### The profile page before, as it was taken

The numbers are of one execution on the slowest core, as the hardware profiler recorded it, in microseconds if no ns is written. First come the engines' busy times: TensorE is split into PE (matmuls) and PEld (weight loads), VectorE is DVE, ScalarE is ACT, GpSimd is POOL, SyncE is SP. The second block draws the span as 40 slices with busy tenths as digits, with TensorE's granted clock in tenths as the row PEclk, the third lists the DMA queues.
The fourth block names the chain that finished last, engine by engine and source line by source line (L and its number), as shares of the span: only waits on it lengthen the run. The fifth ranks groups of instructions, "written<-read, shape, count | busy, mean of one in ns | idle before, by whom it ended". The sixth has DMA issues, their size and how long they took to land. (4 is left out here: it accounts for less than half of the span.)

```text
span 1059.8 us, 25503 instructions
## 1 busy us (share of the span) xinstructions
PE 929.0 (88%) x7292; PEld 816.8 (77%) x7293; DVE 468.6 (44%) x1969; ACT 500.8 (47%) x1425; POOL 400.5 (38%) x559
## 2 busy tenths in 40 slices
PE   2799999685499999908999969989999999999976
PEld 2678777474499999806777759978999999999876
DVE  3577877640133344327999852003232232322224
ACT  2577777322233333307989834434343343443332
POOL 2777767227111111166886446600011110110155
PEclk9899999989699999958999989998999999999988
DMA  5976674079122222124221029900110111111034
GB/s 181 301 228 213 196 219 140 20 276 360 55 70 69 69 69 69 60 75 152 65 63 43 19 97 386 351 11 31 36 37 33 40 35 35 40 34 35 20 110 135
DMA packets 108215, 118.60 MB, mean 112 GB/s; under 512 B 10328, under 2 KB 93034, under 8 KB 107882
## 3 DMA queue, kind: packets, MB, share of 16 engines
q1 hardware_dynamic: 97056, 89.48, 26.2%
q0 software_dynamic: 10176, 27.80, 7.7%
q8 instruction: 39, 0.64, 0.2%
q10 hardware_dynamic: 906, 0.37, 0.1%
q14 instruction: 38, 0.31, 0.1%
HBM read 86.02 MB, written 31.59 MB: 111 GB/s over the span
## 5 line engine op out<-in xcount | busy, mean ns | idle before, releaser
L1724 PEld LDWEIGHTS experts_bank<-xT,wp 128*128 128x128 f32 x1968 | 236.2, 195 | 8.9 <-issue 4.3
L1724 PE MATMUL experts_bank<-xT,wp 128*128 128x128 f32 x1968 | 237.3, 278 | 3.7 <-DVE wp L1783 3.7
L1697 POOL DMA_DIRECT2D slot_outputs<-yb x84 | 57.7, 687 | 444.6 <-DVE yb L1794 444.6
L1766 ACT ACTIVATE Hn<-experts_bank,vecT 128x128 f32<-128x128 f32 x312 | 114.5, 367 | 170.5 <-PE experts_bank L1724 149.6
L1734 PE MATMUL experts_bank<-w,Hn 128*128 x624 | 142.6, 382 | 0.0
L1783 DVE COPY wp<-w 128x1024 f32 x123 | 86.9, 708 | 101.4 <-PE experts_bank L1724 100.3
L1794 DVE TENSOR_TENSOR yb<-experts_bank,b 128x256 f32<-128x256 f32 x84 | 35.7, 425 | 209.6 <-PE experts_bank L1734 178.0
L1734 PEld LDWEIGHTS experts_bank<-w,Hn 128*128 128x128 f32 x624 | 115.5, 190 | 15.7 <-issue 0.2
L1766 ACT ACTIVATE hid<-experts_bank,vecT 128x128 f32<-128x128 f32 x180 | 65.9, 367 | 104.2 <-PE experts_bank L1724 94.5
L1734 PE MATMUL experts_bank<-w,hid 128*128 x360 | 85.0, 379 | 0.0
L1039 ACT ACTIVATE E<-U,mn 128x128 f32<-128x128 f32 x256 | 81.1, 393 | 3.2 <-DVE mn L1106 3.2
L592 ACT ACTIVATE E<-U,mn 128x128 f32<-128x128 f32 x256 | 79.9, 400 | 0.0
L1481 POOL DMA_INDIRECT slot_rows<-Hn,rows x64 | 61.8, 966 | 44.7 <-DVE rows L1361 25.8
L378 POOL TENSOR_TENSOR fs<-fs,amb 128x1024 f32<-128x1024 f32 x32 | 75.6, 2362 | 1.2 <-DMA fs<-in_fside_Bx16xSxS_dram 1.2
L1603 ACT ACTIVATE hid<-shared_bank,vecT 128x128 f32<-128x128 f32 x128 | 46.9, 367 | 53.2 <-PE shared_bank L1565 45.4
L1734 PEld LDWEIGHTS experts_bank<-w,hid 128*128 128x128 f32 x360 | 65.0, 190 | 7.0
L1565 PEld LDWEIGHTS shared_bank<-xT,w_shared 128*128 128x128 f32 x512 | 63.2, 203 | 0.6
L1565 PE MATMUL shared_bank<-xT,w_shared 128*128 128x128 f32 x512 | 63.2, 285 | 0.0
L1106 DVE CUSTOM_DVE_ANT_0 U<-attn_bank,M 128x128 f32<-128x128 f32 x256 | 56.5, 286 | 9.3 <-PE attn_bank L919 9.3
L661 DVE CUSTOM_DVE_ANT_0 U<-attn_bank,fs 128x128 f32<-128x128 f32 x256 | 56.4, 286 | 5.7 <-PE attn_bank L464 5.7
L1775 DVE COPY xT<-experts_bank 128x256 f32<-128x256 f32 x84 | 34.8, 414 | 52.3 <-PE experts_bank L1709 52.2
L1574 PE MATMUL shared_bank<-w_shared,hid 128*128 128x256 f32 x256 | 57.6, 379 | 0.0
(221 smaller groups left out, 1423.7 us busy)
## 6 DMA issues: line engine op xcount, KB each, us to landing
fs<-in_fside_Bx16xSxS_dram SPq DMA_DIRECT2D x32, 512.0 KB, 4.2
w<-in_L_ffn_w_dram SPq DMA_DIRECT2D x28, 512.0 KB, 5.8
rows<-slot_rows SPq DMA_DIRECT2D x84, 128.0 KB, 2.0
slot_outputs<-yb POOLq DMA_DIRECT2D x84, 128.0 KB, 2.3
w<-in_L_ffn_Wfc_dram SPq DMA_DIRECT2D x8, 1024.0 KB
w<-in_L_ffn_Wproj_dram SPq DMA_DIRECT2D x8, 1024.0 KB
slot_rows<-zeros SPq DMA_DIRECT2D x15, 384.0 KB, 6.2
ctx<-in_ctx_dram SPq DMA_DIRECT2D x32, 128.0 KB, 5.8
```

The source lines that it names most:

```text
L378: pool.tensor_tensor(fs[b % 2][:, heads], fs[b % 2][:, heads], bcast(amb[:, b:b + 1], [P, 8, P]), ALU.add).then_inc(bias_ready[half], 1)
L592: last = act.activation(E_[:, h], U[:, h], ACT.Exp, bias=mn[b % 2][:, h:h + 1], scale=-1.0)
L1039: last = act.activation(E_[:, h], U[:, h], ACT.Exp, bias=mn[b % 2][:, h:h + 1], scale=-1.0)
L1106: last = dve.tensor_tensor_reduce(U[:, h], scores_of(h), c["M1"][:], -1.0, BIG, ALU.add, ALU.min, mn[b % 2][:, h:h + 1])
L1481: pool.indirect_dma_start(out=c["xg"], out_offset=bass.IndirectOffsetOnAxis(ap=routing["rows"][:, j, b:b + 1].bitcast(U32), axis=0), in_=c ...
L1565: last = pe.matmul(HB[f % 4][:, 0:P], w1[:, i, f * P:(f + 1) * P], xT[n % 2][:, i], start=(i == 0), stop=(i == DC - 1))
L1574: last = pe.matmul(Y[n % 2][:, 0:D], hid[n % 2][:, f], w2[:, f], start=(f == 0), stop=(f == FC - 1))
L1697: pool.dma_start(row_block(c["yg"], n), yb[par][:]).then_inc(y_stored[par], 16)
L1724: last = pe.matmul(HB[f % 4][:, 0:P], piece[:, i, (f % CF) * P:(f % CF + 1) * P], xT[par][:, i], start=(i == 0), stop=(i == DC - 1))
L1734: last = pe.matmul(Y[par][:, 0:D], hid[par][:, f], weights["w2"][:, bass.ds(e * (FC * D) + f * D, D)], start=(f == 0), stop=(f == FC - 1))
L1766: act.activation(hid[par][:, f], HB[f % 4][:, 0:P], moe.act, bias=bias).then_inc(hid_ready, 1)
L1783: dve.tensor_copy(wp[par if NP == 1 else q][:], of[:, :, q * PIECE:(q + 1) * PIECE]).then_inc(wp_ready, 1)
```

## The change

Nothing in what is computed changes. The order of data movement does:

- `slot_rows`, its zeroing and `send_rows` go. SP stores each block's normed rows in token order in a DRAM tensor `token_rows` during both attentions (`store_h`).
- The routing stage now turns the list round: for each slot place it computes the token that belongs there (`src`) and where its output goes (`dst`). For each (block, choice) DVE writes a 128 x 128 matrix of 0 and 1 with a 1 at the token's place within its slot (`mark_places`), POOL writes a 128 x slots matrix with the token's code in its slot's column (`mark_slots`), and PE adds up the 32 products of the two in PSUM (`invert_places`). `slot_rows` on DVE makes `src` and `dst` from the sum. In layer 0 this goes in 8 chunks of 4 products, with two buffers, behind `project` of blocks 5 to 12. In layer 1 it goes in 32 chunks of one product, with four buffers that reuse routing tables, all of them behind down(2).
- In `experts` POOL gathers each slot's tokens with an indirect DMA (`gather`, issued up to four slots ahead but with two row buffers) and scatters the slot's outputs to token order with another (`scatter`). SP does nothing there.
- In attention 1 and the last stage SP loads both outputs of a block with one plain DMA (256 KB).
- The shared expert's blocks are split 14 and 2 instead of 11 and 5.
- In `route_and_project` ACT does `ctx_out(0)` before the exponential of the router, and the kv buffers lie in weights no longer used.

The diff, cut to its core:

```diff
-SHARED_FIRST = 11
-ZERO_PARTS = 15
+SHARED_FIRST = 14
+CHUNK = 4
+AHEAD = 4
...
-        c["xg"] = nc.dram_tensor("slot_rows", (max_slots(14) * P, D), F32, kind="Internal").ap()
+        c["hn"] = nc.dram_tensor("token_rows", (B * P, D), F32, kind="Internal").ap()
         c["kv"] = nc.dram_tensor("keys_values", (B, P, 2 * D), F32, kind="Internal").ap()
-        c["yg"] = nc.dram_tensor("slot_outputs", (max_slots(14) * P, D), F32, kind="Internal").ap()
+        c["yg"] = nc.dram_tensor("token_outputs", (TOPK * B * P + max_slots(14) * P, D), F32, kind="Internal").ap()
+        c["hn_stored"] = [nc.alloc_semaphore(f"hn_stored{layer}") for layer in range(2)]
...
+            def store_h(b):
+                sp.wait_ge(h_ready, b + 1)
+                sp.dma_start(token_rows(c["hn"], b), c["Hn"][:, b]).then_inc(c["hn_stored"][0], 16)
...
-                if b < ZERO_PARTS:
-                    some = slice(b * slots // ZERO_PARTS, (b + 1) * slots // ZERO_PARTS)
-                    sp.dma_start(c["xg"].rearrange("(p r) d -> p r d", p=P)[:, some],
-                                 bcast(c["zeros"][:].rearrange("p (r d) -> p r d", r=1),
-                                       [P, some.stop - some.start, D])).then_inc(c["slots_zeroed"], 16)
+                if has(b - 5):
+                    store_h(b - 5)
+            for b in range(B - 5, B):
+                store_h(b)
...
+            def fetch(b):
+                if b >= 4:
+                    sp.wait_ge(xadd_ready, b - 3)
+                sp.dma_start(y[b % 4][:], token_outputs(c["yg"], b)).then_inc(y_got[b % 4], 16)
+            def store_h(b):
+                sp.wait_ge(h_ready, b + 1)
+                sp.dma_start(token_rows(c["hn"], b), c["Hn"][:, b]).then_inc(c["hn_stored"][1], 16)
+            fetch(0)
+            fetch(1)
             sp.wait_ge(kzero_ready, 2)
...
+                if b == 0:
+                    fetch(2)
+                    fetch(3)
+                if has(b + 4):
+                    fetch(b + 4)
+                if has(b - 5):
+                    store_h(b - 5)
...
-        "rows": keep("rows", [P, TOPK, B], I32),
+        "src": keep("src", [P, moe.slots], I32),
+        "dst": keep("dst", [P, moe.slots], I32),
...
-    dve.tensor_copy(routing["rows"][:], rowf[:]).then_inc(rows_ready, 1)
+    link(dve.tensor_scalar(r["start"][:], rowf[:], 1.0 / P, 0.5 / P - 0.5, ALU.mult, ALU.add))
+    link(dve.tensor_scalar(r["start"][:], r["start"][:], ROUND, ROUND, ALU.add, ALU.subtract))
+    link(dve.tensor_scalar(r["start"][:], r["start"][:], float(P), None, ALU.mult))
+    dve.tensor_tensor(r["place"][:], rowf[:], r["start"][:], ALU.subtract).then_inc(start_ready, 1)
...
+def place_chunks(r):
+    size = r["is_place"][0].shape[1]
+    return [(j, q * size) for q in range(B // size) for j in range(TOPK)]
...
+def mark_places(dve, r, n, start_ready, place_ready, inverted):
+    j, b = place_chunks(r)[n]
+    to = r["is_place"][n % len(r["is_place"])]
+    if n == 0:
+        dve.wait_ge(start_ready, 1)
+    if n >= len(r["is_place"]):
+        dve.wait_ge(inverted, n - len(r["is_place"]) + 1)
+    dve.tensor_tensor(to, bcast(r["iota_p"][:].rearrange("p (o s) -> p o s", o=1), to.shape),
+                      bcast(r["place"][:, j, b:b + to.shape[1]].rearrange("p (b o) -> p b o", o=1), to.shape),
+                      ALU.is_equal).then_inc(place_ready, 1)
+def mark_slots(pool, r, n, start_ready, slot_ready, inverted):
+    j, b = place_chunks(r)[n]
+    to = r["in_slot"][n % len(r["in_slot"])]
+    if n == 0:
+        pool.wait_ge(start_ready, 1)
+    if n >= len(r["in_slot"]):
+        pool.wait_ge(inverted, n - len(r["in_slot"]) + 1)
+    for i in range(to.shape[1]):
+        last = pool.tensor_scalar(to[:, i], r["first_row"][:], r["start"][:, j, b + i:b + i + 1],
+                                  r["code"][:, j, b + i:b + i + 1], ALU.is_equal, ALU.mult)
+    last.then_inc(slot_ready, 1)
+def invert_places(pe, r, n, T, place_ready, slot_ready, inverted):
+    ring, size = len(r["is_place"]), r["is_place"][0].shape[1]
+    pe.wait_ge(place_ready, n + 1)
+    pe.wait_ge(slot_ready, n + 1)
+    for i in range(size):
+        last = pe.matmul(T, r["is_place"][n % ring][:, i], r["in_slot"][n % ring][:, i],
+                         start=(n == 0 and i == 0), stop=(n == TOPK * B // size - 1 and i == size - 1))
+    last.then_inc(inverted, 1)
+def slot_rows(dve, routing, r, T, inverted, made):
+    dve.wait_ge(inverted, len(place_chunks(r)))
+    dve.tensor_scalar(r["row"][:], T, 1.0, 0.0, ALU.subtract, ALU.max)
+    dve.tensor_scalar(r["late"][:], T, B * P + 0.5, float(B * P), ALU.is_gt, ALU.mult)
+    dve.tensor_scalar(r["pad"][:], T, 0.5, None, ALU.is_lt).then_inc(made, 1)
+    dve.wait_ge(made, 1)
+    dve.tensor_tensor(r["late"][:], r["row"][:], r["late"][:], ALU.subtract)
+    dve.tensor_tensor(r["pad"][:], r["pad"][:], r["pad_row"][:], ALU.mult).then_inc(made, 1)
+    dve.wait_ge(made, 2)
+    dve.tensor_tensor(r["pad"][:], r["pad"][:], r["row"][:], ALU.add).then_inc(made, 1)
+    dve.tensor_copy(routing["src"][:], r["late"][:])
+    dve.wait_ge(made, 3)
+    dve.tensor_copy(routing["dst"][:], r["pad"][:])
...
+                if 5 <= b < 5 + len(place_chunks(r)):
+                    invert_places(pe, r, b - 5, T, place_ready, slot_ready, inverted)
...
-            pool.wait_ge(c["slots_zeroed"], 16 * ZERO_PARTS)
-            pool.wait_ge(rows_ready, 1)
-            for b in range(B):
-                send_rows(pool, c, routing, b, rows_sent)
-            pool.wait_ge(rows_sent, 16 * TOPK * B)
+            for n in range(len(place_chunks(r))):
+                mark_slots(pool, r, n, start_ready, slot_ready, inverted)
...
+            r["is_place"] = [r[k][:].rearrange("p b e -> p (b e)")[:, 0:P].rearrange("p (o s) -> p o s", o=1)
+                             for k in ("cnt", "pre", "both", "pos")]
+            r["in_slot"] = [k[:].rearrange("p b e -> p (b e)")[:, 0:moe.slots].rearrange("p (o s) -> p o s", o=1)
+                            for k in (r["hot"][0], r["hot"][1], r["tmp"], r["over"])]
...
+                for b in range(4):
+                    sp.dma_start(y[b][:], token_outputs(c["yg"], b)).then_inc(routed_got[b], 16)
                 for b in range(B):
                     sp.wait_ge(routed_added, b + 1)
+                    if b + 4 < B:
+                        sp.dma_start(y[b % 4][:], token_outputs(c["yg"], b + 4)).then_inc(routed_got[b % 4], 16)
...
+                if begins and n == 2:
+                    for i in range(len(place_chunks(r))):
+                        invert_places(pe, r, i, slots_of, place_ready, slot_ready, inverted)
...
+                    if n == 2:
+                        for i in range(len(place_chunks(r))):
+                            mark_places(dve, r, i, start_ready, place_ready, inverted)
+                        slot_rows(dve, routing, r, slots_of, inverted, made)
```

**Problem details:**
Only the number should be given: the count of lines in the entries that contain the string "some".

**Expected answer:**
3